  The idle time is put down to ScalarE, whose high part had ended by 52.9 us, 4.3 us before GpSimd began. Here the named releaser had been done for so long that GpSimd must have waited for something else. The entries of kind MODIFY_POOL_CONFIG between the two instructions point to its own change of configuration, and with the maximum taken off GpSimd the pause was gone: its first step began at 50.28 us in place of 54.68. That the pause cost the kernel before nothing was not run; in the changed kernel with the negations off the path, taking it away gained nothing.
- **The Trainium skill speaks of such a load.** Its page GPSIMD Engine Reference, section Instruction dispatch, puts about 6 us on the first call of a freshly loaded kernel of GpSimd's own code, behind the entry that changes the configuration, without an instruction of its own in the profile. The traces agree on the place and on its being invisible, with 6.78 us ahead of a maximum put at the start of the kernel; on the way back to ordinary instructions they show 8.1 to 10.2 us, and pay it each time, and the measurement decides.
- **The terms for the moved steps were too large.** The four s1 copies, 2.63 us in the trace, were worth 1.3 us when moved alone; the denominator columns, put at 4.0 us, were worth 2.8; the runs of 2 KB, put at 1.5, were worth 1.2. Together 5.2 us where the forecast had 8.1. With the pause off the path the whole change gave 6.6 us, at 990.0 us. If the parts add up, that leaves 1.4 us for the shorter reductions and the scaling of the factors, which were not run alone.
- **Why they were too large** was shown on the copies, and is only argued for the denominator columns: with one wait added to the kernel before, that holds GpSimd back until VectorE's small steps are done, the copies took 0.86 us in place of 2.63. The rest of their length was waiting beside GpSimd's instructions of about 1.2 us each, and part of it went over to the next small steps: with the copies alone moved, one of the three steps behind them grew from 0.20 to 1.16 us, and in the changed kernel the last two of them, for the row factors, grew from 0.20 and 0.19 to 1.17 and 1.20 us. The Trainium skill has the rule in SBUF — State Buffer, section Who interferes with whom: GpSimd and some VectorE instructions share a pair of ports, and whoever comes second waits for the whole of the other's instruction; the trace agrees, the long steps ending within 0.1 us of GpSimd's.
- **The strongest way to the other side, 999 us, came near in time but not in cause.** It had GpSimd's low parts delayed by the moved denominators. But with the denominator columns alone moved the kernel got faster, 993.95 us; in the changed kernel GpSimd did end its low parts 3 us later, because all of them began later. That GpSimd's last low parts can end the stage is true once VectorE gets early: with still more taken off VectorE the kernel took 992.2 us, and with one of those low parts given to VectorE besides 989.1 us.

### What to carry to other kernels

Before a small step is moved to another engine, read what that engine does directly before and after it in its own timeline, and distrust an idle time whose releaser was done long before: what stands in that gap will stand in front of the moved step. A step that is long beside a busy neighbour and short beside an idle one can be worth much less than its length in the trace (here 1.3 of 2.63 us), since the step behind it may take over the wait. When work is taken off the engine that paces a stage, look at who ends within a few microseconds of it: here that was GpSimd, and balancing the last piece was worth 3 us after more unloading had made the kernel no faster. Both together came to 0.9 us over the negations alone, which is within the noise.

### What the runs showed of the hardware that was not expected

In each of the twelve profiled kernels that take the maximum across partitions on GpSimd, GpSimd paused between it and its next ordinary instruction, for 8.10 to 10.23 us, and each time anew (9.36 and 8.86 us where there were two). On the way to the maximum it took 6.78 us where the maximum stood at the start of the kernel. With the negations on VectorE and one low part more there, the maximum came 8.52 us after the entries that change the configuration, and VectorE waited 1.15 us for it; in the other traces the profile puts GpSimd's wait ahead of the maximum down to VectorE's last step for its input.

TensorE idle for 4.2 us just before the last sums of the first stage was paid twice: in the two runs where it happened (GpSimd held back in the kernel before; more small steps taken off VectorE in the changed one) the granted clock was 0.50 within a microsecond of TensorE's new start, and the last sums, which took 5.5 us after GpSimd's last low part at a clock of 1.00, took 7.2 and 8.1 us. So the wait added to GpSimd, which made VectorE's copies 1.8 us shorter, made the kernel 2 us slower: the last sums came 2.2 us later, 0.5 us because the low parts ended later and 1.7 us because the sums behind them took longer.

════════════════════

What this task involves » Copy each line of the records that contains the word "runs".

Solution for this exercise »
- **The terms for the moved steps were too large.** The four s1 copies, 2.63 us in the trace, were worth 1.3 us when moved alone; the denominator columns, put at 4.0 us, were worth 2.8; the runs of 2 KB, put at 1.5, were worth 1.2. Together 5.2 us where the forecast had 8.1. With the pause off the path the whole change gave 6.6 us, at 990.0 us. If the parts add up, that leaves 1.4 us for the shorter reductions and the scaling of the factors, which were not run alone.
### What the runs showed of the hardware that was not expected
TensorE idle for 4.2 us just before the last sums of the first stage was paid twice: in the two runs where it happened (GpSimd held back in the kernel before; more small steps taken off VectorE in the changed one) the granted clock was 0.50 within a microsecond of TensorE's new start, and the last sums, which took 5.5 us after GpSimd's last low part at a clock of 1.00, took 7.2 and 8.1 us. So the wait added to GpSimd, which made VectorE's copies 1.8 us shorter, made the kernel 2 us slower: the last sums came 2.2 us later, 0.5 us because the low parts ended later and 1.7 us because the sums behind them took longer.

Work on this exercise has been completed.